La dissolution de l'ex-Yougoslavie au début des années 90 a entraîné l'apparition de nouveaux États portés, dans chaque cas, par un fort courant nationaliste. Pendant que ces pays se construisaient, les aspects des droits de l'homme liés aux lois sur l'acquisition de la citoyenneté et les règles administratives y afférentes ont été au cœur des différentes phases de réorganisation territoriale, politique et sociale. Un de ces pays, la Slovénie, a eu une vision extrêmement restrictive de l'acquisition de la nationalité. C'est à ce point vrai que certains résidents permanents ont vu leur nom effacé du registre national slovène: plus de 18.000 résidents slovènes ont perdu toute nationalité pendant cette période, parfois pour ne pas avoir fait les démarches nécessaires dans les six mois prévus par le règlement. Ces personnes, effacées du registre national, sont dès lors devenues apatrides. Certains de ces « effacés », les « Izbrisani », continuent à vivre aujourd'hui cette situation. Ne pouvant pas saisir les tribunaux slovènes afin de régulariser leur situation, certains d'entre eux s'en sont remis aux accords internationaux signés par la Slovénie, dont la Convention européenne des droits de l'homme.

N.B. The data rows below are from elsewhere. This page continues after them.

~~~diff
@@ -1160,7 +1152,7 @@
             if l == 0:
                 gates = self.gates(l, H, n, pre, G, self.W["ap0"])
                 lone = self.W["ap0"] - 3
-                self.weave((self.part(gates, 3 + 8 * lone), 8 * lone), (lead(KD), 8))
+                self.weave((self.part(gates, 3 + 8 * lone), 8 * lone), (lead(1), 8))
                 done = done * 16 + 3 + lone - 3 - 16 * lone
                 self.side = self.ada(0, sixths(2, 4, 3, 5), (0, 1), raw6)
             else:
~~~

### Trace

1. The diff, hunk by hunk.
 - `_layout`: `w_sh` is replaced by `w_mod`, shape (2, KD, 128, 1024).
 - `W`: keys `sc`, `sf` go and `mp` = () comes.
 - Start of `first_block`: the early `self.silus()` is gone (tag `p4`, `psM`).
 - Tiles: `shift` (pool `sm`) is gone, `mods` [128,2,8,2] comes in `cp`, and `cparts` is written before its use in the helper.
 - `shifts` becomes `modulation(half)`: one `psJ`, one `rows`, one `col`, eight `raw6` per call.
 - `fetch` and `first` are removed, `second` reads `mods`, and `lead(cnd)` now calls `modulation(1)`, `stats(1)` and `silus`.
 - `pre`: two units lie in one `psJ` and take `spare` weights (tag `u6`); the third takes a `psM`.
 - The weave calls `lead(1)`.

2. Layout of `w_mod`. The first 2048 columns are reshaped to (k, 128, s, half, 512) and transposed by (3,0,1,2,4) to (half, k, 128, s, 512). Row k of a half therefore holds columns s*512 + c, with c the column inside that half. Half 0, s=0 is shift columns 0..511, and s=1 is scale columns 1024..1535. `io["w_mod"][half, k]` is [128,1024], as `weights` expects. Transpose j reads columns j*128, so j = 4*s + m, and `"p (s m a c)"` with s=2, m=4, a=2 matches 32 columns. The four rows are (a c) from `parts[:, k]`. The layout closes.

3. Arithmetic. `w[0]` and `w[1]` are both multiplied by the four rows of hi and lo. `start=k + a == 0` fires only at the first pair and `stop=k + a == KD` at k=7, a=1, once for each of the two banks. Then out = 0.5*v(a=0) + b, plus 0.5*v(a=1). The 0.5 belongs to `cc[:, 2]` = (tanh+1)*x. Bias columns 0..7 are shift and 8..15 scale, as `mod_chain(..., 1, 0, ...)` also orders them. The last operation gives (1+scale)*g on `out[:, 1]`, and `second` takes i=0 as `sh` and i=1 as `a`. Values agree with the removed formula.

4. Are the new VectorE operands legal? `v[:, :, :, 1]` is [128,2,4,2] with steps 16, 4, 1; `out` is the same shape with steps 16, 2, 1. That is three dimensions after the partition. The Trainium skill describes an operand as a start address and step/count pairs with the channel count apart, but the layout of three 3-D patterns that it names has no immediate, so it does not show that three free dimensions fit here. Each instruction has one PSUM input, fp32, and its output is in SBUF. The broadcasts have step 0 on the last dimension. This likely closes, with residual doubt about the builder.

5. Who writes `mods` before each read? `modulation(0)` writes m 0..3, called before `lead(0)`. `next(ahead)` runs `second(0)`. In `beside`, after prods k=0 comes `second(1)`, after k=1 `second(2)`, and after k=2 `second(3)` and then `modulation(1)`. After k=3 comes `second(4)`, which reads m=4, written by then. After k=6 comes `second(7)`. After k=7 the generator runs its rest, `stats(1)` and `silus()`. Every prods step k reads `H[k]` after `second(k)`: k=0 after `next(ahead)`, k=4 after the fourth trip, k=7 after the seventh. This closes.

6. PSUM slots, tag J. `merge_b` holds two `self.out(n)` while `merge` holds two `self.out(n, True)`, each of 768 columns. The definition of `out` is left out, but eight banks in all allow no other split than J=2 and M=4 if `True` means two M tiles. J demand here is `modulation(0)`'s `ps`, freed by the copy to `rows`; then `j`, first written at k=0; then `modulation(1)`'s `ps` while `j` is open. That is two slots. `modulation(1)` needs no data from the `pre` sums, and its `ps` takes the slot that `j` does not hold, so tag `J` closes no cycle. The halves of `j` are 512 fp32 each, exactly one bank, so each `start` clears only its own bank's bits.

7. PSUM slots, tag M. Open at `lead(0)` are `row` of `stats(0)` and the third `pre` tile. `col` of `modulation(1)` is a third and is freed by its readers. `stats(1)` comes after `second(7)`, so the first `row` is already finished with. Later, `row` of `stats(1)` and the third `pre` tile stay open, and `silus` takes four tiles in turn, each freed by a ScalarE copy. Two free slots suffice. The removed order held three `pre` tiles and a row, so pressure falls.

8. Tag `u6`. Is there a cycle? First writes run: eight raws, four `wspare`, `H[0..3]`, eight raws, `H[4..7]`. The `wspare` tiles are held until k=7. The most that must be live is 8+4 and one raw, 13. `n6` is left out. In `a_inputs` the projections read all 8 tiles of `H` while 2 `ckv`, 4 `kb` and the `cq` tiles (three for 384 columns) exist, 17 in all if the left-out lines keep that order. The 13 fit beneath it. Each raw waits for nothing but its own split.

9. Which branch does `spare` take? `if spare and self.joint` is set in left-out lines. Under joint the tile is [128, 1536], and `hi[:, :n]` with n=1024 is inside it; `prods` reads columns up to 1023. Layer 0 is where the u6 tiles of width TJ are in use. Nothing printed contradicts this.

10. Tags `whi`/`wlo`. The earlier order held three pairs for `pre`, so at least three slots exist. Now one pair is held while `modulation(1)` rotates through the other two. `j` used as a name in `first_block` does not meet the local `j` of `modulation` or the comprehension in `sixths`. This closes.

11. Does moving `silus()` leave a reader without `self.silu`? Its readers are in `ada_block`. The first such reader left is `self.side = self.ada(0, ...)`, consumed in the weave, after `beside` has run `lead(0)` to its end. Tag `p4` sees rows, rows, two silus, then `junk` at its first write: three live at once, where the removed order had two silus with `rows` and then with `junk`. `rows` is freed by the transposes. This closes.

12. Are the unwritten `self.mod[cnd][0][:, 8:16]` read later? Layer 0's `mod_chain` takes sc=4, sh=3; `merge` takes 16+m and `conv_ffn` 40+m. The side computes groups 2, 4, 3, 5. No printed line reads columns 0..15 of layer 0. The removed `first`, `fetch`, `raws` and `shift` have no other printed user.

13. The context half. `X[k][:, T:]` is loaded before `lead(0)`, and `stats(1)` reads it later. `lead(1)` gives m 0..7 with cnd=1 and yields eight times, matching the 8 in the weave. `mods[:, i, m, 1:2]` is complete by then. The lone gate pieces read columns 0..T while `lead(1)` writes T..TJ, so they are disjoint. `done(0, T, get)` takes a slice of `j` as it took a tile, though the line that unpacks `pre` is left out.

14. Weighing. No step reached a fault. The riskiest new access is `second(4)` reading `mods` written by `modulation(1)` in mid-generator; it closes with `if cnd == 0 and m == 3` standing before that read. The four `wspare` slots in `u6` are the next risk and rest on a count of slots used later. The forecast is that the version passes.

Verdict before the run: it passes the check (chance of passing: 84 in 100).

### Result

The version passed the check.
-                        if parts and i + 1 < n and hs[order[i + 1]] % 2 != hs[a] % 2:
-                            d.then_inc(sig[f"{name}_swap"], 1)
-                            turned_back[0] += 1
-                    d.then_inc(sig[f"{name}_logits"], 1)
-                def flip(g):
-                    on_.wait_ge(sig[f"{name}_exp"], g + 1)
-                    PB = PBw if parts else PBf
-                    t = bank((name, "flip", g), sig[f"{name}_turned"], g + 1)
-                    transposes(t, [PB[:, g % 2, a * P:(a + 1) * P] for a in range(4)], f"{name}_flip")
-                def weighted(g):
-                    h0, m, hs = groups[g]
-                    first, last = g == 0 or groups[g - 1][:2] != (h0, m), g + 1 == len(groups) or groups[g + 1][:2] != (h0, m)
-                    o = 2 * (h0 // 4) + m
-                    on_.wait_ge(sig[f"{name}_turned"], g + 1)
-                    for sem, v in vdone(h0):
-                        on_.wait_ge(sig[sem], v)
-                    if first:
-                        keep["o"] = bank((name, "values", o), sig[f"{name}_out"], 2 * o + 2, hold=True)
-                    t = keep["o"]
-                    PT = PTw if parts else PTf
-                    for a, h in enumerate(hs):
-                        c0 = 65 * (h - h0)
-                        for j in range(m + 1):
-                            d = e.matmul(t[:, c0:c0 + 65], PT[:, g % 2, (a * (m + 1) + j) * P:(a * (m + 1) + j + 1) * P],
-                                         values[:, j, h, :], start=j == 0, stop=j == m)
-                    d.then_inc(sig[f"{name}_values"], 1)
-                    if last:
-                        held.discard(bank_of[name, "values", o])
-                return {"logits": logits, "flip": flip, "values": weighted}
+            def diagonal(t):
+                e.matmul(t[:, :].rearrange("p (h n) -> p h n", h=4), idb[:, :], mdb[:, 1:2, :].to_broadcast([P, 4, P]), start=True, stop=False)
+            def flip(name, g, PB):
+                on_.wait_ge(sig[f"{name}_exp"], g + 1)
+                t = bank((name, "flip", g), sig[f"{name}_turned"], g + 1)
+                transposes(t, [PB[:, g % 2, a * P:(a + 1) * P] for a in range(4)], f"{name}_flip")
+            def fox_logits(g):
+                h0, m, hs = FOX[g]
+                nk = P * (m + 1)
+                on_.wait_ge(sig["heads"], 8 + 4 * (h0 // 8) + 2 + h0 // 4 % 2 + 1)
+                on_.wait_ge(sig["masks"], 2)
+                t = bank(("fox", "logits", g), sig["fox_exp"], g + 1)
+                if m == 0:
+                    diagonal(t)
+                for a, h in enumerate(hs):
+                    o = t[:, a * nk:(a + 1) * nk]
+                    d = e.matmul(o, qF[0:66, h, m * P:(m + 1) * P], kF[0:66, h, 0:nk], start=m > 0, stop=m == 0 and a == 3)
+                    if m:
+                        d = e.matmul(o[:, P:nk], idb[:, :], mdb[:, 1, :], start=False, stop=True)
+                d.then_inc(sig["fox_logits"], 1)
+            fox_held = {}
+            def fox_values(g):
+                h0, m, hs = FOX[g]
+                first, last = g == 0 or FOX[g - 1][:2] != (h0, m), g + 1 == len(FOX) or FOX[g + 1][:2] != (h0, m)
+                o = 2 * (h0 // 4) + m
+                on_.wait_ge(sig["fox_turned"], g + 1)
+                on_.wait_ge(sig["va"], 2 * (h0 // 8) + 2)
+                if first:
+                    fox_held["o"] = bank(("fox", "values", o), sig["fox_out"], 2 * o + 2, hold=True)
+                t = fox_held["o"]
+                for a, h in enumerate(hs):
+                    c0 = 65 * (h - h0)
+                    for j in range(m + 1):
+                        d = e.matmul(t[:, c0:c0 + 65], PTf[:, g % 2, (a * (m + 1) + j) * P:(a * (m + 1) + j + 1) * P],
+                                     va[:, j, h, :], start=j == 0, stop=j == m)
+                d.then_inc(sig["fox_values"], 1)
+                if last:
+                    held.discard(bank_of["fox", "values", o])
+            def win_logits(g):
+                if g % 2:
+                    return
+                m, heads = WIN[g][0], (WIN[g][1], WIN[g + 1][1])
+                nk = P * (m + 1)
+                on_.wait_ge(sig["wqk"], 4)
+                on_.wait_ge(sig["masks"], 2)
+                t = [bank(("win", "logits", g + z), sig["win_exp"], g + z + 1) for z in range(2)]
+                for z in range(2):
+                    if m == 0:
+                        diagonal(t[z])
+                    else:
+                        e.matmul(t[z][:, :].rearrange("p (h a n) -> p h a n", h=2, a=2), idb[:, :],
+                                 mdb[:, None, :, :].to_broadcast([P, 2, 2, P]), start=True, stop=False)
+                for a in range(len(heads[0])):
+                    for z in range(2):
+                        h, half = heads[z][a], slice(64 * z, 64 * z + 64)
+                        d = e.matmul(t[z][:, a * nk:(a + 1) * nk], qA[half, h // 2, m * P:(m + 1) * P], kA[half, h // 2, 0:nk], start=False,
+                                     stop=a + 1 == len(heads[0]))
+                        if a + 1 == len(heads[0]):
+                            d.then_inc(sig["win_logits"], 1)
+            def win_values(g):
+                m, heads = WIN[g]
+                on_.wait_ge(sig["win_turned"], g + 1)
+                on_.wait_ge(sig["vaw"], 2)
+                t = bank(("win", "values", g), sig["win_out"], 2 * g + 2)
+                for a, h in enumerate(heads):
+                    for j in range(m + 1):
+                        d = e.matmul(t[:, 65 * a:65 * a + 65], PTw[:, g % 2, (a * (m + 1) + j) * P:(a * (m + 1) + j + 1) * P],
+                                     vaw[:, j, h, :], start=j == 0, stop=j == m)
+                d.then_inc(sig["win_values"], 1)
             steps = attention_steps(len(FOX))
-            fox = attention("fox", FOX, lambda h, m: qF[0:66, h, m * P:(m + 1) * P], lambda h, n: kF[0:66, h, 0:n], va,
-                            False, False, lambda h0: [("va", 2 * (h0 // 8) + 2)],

Politologue et juriste, Angelika Zimmermann s'intéresse, dans ce livre, à ce sujet encore d'actualité en Slovénie, mais dont les conséquences pourraient se faire aussi sentir dans tous les États européens: en effet, il a bien fallu observer, ces dernières années, quelques effets d'annonce qui laissent à penser que le cas des « Izbrisani » tendrait à « inspirer » certains personnages politiques. La France a, par exemple, joué de la menace du retrait de la nationalité pour les citoyens français d'origine étrangère. C'est assez dire que le cas des « effacés » a pris une tournure politique au niveau européen et qu'il est, partant, très utile de l'étudier. Ce sujet est par nature multidisciplinaire, ne pouvant pas être abordé que sous l'angle du droit ou de la politique ; les aspects juridiques sont incontournables pour l'appréhender correctement. En outre, le thème des apatrides recoupe celui de l'acquisition de la nationalité, ce qui mène inévitablement l'auteur à développer aussi une analyse théorique dans le domaine de la philosophie politique, sans compter que le terme de résident renvoie aussi à des considérations sociologiques.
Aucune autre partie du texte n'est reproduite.